■ Aim of the exercise:
Count up the lines below where the word "within" shows up, and respond with the number alone.

--- START ---

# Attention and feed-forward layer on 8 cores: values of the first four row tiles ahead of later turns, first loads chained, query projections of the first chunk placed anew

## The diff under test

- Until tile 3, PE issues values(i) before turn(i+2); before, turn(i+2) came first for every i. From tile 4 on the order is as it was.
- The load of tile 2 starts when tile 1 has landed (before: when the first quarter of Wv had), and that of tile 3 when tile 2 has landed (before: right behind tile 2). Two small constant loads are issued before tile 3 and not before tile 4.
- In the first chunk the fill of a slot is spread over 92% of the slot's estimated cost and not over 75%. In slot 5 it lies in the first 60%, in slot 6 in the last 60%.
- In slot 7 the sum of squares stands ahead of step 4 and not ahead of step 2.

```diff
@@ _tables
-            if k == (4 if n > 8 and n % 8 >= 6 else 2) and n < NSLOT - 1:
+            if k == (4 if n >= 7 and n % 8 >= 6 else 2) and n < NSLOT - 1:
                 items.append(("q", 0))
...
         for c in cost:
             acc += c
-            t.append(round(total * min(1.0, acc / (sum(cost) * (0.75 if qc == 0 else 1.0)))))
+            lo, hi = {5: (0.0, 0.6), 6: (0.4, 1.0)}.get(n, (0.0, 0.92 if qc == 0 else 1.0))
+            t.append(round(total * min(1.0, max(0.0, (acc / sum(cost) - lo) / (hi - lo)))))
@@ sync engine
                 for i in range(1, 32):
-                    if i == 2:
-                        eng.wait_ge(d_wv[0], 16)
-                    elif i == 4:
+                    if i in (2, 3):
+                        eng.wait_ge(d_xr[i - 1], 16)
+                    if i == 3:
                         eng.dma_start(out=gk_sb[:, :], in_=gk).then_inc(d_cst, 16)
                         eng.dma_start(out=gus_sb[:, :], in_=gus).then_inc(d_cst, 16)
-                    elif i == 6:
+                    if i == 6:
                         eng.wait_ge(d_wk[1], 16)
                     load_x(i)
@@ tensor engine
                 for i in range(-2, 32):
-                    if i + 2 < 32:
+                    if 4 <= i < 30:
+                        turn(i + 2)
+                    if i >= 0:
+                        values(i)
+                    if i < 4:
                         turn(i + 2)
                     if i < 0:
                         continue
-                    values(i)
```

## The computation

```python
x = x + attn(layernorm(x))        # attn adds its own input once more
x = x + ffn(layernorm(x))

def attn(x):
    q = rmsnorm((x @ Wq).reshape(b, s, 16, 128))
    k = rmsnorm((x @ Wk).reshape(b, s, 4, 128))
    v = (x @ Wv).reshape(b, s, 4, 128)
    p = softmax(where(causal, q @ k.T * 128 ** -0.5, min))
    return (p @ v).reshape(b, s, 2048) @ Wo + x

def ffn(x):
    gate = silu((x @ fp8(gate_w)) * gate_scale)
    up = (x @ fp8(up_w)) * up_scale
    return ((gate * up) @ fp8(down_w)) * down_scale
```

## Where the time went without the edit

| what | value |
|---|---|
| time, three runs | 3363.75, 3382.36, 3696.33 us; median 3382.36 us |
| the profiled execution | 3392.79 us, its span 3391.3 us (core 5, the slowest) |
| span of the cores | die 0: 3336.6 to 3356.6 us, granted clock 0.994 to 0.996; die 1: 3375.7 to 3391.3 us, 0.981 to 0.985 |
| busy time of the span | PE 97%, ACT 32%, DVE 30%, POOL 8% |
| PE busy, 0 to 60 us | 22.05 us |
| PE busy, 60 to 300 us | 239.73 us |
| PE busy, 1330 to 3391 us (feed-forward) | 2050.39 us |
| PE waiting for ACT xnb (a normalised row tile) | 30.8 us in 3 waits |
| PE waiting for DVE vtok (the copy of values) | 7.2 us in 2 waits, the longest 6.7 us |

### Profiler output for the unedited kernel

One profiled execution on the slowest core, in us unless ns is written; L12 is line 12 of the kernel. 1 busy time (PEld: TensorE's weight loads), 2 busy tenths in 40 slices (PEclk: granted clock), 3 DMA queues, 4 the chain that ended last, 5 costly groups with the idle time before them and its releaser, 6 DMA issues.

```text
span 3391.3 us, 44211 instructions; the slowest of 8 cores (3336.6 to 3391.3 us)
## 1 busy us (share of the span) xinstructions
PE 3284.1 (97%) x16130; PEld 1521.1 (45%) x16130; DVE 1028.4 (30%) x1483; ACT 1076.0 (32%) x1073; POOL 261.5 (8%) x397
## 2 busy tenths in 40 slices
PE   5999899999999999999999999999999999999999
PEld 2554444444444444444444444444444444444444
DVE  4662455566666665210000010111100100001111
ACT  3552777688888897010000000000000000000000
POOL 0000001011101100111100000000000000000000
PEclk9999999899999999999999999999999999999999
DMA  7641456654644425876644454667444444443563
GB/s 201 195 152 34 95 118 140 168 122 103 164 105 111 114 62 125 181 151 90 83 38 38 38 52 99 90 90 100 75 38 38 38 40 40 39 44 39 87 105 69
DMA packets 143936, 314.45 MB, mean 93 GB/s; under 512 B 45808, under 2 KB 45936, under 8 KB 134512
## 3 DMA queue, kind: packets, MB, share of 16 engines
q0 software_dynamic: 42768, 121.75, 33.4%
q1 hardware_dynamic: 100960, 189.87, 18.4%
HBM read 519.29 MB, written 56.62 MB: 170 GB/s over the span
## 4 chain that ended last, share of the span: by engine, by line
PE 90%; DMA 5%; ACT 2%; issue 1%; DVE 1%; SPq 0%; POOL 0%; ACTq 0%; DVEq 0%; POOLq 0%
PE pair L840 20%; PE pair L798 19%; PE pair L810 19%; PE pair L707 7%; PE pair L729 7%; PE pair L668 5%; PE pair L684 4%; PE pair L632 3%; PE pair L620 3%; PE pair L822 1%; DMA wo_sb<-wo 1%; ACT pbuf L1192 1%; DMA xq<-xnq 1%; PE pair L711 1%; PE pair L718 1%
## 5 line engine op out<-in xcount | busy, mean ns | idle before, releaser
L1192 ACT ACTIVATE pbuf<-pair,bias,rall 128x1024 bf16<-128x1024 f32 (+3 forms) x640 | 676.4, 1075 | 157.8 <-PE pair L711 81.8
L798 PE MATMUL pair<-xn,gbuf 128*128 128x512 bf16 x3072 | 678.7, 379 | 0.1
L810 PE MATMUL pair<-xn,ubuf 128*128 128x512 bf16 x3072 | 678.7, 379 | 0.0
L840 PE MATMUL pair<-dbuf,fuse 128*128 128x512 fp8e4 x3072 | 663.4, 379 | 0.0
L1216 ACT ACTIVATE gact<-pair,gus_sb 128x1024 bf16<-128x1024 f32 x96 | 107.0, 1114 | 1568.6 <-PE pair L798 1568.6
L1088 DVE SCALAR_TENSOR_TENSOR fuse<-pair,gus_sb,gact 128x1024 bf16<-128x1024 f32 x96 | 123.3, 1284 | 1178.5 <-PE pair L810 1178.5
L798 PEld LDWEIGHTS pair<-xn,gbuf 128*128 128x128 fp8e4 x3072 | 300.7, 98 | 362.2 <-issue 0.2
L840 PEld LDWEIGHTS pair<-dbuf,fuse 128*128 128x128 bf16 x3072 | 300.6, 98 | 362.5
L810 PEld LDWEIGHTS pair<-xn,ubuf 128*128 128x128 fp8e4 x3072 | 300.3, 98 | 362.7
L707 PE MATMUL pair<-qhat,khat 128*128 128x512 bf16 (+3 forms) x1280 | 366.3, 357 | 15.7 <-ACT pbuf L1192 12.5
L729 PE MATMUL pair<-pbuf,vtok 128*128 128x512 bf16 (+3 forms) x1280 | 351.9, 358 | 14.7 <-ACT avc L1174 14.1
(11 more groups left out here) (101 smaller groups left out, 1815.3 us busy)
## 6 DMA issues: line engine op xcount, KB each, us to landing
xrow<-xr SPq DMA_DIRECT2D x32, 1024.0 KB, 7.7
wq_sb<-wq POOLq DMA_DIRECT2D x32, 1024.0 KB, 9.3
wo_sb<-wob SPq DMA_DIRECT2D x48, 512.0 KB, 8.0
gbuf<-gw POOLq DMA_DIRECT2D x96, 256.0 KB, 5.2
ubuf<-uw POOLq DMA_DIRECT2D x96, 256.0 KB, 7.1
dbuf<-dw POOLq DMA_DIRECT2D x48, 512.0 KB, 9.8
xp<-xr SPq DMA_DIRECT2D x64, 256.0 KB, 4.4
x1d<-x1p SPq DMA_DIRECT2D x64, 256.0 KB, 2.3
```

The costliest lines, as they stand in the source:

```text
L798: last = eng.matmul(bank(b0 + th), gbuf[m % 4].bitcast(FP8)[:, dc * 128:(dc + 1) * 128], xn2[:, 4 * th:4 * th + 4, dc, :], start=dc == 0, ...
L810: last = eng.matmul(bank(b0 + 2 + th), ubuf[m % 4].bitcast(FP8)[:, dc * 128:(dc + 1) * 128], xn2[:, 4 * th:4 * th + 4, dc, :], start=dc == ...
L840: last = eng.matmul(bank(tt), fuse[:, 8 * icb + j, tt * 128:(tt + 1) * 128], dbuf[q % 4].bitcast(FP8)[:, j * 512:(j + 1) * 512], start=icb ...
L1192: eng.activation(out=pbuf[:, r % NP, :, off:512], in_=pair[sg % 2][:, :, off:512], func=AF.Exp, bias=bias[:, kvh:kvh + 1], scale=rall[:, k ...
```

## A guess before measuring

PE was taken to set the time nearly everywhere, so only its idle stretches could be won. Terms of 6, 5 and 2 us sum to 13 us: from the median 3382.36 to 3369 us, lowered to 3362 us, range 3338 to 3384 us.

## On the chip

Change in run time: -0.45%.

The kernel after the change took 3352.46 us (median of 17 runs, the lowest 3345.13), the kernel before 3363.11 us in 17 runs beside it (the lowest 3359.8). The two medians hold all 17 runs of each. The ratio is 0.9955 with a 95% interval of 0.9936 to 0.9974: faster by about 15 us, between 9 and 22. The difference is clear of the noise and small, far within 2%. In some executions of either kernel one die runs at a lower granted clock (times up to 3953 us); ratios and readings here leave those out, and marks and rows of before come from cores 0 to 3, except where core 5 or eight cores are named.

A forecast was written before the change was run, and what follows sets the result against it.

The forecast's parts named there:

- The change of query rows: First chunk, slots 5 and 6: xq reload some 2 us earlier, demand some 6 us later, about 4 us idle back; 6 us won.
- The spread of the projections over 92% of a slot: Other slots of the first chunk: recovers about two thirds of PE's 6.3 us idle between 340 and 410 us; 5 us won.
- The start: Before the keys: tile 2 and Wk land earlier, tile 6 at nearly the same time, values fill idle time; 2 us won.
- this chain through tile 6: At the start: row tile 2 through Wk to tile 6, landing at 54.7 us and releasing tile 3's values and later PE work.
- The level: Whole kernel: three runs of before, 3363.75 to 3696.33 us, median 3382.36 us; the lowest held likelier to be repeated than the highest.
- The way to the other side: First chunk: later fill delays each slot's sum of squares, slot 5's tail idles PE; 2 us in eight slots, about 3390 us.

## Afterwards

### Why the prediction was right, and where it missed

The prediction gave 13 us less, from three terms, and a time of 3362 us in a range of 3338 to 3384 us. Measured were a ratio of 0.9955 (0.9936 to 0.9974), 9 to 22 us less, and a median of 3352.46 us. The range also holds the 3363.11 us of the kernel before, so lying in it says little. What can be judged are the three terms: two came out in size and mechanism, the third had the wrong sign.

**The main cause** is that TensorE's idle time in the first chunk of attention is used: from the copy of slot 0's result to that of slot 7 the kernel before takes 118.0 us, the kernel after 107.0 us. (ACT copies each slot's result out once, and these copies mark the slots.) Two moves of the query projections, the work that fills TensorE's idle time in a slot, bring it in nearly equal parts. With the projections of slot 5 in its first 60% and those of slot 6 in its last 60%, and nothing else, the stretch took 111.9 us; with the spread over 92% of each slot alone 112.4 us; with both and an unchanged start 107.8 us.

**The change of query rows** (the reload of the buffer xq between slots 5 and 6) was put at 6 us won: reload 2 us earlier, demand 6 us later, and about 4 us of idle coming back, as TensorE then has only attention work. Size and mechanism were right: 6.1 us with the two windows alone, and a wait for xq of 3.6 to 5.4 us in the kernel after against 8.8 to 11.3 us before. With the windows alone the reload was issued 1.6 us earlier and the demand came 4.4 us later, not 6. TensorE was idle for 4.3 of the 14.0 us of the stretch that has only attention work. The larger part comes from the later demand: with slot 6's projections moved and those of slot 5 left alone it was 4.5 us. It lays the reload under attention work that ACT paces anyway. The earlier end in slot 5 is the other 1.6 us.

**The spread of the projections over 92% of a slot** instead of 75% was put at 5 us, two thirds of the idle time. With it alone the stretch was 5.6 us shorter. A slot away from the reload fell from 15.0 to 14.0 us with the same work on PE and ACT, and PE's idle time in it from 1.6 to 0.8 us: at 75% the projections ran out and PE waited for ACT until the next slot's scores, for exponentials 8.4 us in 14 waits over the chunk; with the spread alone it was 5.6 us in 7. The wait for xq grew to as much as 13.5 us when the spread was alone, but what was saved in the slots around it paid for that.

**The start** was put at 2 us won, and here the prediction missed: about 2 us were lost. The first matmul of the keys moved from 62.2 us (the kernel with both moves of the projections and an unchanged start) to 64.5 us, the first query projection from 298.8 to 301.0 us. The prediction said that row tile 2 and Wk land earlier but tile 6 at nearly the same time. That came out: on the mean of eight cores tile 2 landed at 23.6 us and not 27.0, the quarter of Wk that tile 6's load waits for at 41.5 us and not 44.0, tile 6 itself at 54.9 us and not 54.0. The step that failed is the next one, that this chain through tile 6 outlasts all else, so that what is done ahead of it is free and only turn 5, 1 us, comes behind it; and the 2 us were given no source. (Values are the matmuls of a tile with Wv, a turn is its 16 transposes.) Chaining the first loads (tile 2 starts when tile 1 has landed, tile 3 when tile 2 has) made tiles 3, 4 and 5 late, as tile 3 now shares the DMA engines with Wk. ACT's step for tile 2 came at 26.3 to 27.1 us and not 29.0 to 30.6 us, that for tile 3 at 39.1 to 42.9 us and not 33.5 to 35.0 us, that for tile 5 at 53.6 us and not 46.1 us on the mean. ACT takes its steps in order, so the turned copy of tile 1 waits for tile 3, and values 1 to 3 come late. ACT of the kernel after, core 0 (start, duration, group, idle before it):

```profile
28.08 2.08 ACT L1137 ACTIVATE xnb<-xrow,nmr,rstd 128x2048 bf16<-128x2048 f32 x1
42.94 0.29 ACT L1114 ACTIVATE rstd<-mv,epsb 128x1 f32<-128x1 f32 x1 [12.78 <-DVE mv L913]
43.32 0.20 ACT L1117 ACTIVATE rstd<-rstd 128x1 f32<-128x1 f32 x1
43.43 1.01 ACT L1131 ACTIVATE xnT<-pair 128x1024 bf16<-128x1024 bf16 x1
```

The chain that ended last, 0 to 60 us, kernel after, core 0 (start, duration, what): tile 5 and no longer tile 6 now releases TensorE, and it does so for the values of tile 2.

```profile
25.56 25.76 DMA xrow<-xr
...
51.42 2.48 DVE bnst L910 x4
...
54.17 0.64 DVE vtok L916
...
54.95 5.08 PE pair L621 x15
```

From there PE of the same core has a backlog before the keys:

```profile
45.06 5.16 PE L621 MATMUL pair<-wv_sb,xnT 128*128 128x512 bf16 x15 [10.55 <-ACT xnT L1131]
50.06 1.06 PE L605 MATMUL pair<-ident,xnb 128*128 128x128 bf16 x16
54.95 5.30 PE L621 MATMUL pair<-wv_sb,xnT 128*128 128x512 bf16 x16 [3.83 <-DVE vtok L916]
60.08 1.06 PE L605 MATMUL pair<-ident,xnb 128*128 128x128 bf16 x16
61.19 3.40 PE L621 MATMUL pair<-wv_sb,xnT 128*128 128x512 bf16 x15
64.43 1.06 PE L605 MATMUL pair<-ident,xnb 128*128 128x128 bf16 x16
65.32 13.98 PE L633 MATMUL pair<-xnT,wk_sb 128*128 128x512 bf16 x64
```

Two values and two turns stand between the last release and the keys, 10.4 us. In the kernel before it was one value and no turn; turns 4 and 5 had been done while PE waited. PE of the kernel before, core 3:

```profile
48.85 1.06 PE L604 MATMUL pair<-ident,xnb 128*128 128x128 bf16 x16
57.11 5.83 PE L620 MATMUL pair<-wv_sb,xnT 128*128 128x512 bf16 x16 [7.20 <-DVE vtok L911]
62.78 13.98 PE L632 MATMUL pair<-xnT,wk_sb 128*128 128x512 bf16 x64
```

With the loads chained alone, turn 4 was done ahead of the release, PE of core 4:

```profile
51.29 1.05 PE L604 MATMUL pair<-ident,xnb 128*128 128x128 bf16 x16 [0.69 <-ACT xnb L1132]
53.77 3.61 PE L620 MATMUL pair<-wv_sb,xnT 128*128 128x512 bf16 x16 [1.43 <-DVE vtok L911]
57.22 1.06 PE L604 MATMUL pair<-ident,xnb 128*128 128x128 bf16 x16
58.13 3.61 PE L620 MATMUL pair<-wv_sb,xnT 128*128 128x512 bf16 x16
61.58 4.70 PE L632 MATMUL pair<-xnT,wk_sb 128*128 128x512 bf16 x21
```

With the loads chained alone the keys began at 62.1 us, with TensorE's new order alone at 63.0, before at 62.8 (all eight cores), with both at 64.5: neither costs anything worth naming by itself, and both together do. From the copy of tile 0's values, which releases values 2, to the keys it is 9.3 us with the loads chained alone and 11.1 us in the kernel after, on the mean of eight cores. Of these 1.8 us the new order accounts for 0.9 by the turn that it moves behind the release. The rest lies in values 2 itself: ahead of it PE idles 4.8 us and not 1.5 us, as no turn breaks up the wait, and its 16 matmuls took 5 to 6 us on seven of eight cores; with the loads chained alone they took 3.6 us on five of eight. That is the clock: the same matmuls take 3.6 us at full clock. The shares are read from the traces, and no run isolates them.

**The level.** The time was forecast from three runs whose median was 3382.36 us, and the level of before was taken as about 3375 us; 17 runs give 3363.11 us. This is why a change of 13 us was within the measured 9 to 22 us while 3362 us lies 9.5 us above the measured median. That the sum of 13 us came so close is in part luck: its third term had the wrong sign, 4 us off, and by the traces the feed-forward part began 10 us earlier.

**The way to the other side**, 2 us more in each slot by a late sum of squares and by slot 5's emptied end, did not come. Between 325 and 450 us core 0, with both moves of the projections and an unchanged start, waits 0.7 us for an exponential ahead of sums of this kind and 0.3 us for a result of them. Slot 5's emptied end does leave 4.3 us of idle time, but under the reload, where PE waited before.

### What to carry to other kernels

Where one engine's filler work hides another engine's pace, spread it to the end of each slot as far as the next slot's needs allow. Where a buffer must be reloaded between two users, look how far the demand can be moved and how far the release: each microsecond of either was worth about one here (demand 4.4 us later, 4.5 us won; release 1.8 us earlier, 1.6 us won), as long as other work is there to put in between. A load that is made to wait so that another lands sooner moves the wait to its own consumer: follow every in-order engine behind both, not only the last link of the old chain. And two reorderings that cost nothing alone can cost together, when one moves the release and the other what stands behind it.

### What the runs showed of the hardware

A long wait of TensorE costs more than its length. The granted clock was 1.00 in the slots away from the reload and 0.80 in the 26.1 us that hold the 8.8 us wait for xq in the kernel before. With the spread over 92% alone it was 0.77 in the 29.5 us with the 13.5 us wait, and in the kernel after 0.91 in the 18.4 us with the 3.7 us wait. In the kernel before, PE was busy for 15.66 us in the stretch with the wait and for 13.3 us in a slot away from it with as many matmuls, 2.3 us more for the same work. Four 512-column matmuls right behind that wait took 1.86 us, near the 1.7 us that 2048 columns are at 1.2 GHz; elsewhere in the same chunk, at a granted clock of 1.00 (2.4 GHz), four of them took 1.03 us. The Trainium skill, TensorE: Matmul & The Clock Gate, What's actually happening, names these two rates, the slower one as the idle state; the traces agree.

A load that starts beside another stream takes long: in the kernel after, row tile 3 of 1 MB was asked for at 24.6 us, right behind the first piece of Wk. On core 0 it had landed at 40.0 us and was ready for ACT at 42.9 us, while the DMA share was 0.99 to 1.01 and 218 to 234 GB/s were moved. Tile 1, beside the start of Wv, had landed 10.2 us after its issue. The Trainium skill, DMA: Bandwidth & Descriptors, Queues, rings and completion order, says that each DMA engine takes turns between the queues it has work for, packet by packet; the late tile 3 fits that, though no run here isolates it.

--- END ---

■ Expected answer:
2